Ритмы ШопенаВ области ритма Шопен показывает необыкновенную гениальность. Он проявляет здесь оригинальность, богатство изобретательности и обработки. Шопен — один из величайших ритмистов всех времен, Я лично считаю его единственным, чья нотация, например, почти абсолютно совпадает с ритмическим чувством вдохновения. Когда я говорю «почти», я говорю так в сознании недостаточности даже навыков самого Шопена, чтобы точно зафиксировать ритмические ощущения и организовать их идентично ритмическому подсознанию. Что-то остается неразрешенным. Уже во время мучении фиксации теряется толика часто тончайшего, самое чуткое и сокровенное. Однако из всех тех, кто приблизился к ритмическим волнам глубин души и умеет мгновенно выразить биение сердца на бумаге, Шопен — наиболее проникновенный художник. Это понимание скрытого ритма природы (коим в полной мере владел Рихард Вагнер и которое мы обнаруживаем, например, у Визе и в наше время — как врожденный талант —у Рихарда Штрауса) дает Шопену электризующий импульс, проблеск силы сверкающего, возбужденного, пульсирующего духа. Это — вибрация вздрагивающих нервов, что доносится нам из польских мазурок, куявяков, краковяков и т. д. и которая также придает невыразимую прелесть вальсам и полонезам. Так писать мог только гений, обладавший ритмическим ощущением жизненных событий и умевший тотчас воспринимать каждое впечатление как музыкально-ритмическое, тот, для кого движение— музыка, а музыка — движение. Ритмическая грация и пластика дают подобной танцевальной музыке, равно как и другим сочинениям, например балладам, скерцо, Баркароле, Тарантелле, отдельным прелюдиям, ту огромную художественную силу, что делает из каждой, даже маленькой пьески, род сцен.

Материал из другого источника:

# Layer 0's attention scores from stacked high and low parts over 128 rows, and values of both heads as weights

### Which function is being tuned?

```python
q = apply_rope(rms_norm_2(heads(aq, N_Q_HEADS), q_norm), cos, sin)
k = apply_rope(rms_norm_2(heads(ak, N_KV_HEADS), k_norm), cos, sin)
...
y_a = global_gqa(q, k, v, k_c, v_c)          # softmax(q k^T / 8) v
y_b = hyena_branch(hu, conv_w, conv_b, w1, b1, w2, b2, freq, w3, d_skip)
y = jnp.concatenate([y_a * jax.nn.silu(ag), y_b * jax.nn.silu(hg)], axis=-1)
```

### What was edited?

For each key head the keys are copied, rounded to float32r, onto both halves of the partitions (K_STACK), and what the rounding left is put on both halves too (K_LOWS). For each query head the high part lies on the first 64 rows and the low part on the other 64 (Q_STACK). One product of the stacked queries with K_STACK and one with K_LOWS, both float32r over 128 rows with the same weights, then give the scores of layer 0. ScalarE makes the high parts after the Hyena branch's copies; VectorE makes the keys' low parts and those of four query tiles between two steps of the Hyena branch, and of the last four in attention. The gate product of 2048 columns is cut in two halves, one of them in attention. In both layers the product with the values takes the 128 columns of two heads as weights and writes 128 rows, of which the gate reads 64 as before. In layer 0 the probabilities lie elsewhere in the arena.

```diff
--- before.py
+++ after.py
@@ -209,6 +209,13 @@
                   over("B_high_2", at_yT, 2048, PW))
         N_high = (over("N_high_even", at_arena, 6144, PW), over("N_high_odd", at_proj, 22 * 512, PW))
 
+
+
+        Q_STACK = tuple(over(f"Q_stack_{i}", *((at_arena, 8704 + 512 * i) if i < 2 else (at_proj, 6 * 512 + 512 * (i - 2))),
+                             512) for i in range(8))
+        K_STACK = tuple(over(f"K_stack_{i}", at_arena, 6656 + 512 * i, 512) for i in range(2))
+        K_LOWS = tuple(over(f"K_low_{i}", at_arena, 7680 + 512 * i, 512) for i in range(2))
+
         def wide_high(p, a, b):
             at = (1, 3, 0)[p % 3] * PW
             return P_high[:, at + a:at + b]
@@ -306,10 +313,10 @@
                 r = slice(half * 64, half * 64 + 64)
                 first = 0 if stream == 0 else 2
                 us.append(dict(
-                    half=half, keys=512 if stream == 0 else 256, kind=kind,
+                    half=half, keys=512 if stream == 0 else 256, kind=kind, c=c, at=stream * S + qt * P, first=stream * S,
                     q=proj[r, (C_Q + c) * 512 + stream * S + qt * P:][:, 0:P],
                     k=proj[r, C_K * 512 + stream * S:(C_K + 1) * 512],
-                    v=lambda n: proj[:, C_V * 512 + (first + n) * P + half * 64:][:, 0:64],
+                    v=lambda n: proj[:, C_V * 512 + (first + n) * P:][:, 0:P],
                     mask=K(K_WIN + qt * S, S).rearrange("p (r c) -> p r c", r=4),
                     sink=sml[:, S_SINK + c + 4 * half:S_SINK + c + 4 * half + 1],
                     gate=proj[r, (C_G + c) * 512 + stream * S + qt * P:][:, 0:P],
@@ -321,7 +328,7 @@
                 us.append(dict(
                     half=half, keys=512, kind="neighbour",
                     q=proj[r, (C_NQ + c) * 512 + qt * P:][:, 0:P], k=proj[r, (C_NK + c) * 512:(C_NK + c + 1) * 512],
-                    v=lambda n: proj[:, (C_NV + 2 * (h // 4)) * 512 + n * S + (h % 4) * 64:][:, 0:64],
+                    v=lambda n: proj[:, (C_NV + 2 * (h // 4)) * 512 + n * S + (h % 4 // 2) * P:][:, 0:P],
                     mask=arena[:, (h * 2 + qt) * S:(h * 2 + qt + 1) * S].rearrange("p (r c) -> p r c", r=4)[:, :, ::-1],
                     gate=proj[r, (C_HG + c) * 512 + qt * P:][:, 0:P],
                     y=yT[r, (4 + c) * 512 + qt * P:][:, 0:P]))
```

Так же гениальна, как и охват ритмов природы, шопеновская техническая обработка. Сошлюсь на великолепные перемены ритмов, на свободу характерной акцентировки благодаря чередованиям акцентов, подчеркиванию легких долей, мелодическим, фразеологическим, техническим групповым акцентам и т. п. Сошлюсь на рафинированную полиритмическую игру, на наслоения, вроде два на три, три на четыре, четыре на шесть нот, на трансформации трехдольных ритмов в двухдольные, например включение скрытого такта 3/s в такт на 2/§ в Первой прелюдии, на сочетания различных ритмов w особенно на использование триолей с целью оживления движения и звукового обогащения.
Подхожу к Шопену — мастеру гармонии, композитору, стоящему совместно с Шубертом, Берлиозом и Листом у колыбели современной музыки.

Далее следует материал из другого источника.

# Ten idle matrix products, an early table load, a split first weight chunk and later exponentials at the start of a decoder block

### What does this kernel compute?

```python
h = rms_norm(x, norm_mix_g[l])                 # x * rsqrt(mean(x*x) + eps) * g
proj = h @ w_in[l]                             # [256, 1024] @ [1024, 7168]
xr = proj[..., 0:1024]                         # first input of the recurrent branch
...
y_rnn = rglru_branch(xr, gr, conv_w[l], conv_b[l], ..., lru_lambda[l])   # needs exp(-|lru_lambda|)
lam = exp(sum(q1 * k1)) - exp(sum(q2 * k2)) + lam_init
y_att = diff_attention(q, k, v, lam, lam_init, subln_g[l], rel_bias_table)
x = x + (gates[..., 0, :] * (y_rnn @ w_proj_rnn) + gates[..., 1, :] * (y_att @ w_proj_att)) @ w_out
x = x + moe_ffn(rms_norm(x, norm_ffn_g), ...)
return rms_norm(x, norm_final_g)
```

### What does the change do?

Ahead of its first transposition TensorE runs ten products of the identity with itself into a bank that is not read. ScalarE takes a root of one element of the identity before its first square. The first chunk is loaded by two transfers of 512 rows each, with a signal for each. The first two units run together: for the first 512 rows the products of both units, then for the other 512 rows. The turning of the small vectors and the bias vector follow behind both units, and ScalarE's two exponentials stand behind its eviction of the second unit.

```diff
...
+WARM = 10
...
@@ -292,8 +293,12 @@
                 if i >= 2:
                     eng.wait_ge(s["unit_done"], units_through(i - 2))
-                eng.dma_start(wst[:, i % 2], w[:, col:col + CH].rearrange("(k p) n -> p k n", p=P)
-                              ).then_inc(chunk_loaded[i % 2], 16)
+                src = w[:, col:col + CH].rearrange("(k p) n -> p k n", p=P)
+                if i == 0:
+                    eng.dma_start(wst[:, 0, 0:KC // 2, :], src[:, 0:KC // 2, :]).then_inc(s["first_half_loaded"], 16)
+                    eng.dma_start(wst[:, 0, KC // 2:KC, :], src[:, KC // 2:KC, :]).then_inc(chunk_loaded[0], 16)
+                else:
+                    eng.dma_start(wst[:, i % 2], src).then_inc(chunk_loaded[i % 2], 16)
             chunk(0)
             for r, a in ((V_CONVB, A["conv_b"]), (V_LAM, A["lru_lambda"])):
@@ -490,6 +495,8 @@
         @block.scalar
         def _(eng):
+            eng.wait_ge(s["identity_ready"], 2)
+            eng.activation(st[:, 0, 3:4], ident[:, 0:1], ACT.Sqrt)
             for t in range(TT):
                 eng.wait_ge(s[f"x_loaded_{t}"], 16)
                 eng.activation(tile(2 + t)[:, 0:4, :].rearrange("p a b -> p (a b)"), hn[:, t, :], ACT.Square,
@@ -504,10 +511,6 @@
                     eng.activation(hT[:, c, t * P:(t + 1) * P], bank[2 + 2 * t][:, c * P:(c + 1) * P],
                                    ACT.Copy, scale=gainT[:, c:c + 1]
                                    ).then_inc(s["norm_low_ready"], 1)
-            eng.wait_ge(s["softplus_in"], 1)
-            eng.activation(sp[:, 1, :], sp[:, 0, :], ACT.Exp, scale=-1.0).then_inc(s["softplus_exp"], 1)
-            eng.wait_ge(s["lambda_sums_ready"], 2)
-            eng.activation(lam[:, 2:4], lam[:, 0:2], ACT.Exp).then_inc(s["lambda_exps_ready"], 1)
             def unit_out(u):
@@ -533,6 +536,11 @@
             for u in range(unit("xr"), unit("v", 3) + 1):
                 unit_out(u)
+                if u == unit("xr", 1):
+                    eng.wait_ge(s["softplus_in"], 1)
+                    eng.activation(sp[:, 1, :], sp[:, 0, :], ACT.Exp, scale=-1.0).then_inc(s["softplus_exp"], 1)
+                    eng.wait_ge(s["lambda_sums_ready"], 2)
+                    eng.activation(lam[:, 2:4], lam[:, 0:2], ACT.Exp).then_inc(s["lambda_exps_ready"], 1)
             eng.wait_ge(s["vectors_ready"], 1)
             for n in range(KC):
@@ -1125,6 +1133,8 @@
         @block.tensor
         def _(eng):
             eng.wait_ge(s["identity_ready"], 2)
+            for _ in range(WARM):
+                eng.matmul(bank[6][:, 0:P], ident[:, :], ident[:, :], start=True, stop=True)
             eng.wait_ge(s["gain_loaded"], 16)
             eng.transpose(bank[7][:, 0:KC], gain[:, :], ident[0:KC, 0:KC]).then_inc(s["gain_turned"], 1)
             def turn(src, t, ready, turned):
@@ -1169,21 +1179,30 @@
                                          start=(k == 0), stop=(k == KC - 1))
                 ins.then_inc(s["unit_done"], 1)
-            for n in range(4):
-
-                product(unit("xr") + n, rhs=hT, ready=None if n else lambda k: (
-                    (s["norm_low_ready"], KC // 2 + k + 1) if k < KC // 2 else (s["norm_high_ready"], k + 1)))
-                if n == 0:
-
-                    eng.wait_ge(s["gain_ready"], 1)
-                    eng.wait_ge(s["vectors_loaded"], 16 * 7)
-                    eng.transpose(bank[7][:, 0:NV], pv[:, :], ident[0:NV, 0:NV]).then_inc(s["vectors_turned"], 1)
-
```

Шопеновская гармония, пожалуй, не только с точки зрения его личного развития, но исторически объективно — значительнейший элемент его творчества. Одной гармонии было бы достаточно, чтобы обосновать оригинальность Шопена. Никто до него не нашел подобного богатства гармонических комбинаций, не достиг подобной полноты новых звуковых эффектов и не обнаружил такой тонкости и насыщенности колорита. Шопен воплощает новую эру гармонического мышления. Он — первый современный музыкант-импрессионист, художник настроения, непосредственный предшественник хромати-ко-энгармонической техники «Тристана»

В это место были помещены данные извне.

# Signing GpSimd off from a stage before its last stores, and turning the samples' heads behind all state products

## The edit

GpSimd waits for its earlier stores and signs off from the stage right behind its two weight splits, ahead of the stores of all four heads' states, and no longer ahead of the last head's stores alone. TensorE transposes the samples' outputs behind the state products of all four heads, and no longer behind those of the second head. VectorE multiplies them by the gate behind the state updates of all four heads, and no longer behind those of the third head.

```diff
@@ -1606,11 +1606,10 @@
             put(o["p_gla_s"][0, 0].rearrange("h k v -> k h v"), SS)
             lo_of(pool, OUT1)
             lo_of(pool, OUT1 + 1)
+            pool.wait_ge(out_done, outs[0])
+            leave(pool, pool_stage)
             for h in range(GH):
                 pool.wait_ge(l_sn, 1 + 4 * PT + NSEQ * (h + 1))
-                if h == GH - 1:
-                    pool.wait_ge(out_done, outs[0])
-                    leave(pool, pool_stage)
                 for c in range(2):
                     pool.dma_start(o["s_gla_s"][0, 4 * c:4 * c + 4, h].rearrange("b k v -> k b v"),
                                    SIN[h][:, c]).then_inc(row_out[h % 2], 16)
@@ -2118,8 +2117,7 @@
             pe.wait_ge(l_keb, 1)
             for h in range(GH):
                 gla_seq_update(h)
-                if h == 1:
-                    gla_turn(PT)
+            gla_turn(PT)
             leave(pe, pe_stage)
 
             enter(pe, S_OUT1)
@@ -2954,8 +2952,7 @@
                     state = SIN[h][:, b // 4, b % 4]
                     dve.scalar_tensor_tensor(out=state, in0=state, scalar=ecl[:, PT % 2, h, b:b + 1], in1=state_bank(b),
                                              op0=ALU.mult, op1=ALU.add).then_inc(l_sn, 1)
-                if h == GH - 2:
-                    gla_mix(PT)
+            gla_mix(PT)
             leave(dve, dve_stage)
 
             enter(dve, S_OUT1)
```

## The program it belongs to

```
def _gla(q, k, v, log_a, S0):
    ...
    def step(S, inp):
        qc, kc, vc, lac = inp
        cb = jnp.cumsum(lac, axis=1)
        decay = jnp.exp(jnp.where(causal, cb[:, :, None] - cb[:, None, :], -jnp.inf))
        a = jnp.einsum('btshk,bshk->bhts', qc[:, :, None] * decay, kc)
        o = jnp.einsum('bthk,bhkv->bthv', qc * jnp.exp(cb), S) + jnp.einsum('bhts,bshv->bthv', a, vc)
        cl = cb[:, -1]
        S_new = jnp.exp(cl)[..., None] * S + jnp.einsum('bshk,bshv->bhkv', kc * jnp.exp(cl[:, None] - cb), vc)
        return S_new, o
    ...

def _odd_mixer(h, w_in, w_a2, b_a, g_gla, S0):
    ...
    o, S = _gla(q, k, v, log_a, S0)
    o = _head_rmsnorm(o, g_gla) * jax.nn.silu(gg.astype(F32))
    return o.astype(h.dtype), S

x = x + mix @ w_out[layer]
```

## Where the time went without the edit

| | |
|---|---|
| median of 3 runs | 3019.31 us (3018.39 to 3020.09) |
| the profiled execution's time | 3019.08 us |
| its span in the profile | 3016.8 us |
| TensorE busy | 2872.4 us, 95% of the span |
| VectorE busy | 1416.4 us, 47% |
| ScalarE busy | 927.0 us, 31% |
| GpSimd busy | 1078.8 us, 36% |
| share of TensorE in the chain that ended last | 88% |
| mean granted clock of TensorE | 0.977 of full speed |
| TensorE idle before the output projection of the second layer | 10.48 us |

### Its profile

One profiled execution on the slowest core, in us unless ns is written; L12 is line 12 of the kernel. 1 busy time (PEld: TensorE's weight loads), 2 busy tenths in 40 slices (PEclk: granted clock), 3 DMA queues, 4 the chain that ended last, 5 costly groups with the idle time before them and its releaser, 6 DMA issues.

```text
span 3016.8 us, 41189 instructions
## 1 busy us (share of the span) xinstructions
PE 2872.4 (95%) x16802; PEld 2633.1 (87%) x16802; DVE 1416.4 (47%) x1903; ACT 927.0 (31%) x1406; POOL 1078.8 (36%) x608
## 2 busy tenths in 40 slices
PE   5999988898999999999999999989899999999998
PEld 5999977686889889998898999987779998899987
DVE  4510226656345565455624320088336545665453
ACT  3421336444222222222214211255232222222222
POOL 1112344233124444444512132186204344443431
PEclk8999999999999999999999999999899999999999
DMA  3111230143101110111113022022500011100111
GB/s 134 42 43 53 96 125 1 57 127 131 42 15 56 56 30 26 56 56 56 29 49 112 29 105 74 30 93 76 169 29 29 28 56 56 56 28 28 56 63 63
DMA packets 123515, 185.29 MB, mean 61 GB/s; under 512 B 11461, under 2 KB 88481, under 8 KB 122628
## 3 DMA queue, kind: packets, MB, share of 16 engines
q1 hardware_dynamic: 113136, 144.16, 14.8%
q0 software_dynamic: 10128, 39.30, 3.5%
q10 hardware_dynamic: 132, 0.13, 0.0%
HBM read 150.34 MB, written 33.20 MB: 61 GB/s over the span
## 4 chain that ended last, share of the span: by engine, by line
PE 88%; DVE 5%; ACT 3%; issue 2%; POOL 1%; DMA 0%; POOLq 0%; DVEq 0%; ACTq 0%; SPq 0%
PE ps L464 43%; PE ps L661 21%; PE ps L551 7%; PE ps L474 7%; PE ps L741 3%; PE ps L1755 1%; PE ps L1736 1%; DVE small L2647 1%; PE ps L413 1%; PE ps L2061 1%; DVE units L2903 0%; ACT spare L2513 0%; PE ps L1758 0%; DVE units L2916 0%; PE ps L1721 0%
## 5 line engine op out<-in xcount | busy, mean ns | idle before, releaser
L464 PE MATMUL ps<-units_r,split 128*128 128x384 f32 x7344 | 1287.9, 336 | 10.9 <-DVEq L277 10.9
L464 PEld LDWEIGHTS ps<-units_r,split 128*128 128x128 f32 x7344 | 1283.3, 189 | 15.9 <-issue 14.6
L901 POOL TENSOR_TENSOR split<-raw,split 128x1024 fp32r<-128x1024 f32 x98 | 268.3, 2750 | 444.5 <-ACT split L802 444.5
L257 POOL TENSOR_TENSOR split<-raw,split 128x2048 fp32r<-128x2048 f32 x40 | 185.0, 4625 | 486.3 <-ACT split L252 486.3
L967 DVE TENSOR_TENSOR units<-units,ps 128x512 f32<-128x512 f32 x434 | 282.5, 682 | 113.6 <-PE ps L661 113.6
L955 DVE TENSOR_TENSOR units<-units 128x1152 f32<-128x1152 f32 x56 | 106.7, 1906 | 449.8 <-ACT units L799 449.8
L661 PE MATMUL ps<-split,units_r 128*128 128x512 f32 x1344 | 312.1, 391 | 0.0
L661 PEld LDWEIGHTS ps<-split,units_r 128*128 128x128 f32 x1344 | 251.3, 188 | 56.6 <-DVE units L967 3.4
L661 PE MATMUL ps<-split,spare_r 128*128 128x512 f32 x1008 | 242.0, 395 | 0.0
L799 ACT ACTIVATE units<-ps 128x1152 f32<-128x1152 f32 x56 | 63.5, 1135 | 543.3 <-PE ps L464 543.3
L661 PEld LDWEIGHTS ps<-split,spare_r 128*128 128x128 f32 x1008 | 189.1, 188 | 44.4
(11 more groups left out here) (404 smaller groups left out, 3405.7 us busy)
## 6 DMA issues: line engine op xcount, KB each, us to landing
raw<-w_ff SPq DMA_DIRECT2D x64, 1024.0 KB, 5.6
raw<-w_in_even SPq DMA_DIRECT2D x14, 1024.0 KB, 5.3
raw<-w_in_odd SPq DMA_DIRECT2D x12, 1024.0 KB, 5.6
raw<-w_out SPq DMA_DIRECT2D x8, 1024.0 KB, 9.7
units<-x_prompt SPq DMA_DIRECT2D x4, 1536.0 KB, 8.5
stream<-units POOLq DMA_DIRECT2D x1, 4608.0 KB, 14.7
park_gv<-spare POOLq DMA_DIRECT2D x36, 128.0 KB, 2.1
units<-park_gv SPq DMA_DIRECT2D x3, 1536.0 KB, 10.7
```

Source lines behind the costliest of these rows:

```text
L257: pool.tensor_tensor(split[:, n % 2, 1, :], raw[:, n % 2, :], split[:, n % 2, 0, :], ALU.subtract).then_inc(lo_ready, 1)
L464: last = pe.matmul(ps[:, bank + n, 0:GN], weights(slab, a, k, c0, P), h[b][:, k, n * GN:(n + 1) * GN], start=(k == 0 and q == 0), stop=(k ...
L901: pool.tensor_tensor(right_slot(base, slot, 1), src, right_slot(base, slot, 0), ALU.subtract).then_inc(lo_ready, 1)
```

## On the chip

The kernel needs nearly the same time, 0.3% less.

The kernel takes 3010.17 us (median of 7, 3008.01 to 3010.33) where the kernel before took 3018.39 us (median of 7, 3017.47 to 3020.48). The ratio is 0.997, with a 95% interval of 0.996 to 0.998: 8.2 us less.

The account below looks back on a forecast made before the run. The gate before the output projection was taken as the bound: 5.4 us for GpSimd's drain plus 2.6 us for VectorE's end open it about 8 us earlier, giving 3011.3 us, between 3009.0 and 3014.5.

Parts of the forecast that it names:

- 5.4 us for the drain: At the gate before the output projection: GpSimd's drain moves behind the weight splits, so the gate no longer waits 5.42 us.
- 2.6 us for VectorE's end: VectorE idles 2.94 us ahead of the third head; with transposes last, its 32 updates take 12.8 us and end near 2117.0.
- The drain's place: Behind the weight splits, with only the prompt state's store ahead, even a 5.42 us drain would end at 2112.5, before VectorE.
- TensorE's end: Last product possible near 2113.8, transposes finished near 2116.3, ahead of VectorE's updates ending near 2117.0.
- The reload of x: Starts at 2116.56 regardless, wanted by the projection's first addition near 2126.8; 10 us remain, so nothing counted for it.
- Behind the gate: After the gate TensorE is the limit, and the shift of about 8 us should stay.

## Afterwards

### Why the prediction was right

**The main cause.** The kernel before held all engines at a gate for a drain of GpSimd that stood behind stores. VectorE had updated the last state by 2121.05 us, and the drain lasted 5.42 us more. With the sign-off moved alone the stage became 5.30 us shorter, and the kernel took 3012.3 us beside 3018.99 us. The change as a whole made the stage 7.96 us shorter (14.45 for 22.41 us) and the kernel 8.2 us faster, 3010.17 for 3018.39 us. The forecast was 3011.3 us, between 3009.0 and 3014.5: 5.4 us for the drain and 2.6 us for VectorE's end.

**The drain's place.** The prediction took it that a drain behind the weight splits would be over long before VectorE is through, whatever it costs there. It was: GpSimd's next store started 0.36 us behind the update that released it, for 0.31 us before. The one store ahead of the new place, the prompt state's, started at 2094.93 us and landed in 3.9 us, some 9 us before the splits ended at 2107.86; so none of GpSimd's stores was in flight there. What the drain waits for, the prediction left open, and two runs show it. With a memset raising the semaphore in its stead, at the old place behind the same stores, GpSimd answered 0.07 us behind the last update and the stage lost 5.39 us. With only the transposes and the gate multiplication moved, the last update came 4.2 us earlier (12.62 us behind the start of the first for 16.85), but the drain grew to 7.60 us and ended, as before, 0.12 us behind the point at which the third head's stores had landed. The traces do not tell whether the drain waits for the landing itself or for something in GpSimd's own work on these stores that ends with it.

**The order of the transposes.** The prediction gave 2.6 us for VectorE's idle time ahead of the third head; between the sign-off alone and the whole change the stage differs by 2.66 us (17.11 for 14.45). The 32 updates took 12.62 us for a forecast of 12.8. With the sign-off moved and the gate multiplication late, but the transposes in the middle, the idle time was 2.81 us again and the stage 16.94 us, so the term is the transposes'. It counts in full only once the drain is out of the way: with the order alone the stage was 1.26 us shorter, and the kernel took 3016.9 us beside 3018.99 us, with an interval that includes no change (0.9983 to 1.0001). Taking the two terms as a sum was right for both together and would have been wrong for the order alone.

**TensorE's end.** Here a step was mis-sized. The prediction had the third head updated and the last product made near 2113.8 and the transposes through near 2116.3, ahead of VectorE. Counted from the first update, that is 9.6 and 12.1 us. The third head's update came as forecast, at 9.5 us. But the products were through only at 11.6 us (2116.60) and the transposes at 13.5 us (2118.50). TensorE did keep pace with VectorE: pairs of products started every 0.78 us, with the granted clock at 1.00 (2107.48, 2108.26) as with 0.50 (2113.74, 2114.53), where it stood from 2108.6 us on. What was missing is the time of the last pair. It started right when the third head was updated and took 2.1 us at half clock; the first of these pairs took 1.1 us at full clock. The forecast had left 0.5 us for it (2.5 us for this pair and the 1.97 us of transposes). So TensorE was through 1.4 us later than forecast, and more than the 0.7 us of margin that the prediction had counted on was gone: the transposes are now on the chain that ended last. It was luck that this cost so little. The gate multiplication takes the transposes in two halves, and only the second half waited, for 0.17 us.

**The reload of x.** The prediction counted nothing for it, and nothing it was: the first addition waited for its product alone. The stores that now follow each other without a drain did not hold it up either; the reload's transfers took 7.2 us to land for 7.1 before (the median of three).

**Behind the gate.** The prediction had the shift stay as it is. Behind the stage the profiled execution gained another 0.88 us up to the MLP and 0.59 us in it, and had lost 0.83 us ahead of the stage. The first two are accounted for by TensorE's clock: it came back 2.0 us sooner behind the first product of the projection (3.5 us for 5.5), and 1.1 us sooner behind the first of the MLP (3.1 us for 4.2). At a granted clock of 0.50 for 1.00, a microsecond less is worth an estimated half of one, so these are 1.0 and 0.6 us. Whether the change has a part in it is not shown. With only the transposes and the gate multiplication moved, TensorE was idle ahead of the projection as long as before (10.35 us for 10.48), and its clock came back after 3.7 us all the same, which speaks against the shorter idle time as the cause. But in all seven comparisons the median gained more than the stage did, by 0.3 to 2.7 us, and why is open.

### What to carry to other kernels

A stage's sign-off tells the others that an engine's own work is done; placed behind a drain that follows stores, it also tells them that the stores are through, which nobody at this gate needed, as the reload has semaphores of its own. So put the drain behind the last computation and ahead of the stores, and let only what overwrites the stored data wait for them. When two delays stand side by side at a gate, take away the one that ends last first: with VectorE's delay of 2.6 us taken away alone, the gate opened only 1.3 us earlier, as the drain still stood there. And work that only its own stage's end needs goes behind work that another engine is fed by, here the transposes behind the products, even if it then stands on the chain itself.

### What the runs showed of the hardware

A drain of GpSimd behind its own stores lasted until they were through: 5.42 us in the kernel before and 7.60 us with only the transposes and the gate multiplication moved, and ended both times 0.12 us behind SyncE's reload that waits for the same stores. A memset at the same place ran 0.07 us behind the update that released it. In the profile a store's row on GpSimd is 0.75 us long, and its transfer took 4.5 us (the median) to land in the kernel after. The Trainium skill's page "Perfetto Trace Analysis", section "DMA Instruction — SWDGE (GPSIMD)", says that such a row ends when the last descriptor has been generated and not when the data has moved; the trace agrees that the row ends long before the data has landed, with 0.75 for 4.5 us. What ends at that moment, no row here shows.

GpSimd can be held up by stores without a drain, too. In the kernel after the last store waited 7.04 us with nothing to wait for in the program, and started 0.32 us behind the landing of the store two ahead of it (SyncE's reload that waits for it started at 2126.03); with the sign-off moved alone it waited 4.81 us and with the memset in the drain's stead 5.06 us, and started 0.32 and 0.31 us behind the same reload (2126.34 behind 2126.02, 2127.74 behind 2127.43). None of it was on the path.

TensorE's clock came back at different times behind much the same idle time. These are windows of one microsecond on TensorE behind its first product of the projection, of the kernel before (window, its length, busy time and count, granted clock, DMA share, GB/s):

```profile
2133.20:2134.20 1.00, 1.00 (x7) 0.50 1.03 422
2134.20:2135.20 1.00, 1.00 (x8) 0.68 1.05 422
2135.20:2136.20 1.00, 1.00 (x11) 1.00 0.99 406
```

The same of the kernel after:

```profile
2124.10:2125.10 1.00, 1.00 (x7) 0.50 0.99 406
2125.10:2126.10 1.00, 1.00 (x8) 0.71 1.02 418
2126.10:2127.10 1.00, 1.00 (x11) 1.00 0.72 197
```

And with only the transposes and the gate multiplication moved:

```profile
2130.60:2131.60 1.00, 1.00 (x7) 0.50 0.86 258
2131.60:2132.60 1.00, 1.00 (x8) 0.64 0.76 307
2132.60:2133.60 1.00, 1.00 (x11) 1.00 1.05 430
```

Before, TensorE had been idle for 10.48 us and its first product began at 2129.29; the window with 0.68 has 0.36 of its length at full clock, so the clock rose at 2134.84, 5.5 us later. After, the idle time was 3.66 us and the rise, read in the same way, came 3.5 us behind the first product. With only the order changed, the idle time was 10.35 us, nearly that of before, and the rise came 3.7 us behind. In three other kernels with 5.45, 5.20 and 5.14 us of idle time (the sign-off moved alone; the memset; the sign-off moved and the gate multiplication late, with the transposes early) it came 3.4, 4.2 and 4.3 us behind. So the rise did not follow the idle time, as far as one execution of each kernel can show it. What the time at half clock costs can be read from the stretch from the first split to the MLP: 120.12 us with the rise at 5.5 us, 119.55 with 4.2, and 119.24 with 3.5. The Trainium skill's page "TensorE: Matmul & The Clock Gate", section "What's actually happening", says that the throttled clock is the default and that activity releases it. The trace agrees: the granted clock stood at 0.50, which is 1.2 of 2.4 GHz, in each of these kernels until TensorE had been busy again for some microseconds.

Стоит потрудиться, чтобы проследить внутренние духовные связи между техникой Шопена и современной музыкой.
То, что было последним предчувствием Бетховена, то, что у Шуберта — не более, чем бессознательный инстинкт, случайная игра беззаботных стремлений, в гармонии Шопена — сознательно применяемая техника, новое средство выражения. Классическая техника вращается больше в кругу умеренно постепенного расположения аккордов и строгого членения на терцовые, квартовые и квилтовые связи. Шопен завоевывает — сознательно или бессознательно, зная или не зная Баха — прочное право на существование хроматическим и энгармоническим связям. Вместе с Шубертом его следует считать основоположником расширенного представления о тональности. Всеми прекрасными оттенками, блестящими, богатейшими красками современной гармонии мы обязаны его очаровательной палитре. Насколько широка была гениальная практика одного Шопена, можно понять хотя бы по тому, что мы только сегодня оказались способными теоретически оценить ее в целом и начать использовать ту технику, которую Шопен довел со степени высочайшего виртуозного совершенства. Гармония Шопена достаточно хорошо знает все, с чем встречается современность, Альтерации аккордов, широкие трезвучия, альтерированные терцкварт- и квинтсекстаккорды, являющиеся не чем иным, как игрой побочных доминант, неаполитанская секста, которую он применял с удовольствием, седьмая натуральная мажорная ступень в миноре, минорная доминанта и т. п. были его излюбленными вспомогательными средствами. Далее: Шопен — первый современный гений модуляций. Как и Шуберту, ему был тесен мир старых «тетушек» и «родственников» (доминантовый и субдоминантовый круг). Его обостренный комбинационный дар понимал, что, во-первых, каждый аккорд представляет собой нечто зависимое и независимое внутри звукового космоса; во-вторых, что каждый звук соотносится со всеми мультипликациями в первой и второй степени родства; в-третьих, что модуляция не нуждается в ограничении доминантовым и субдоминантовым кругом, но каждая тональность, самая отдаленнейшая, может быть с легкостью связана с главной при помощи подмен и альтераций. Для Шопена типичны: хроматические движения и переходы, которые в избытке содержит, скажем, Прелюдия ми минор; последования доминантовых гармоний (Этюды соч. 10, № 2; соч. 25, № 3) и уменьшенных септаккордов (Этюды соч. 10, № 3; соч. 25, №№ 7, 12, Прелюдия ми-бемоль мажор и другие).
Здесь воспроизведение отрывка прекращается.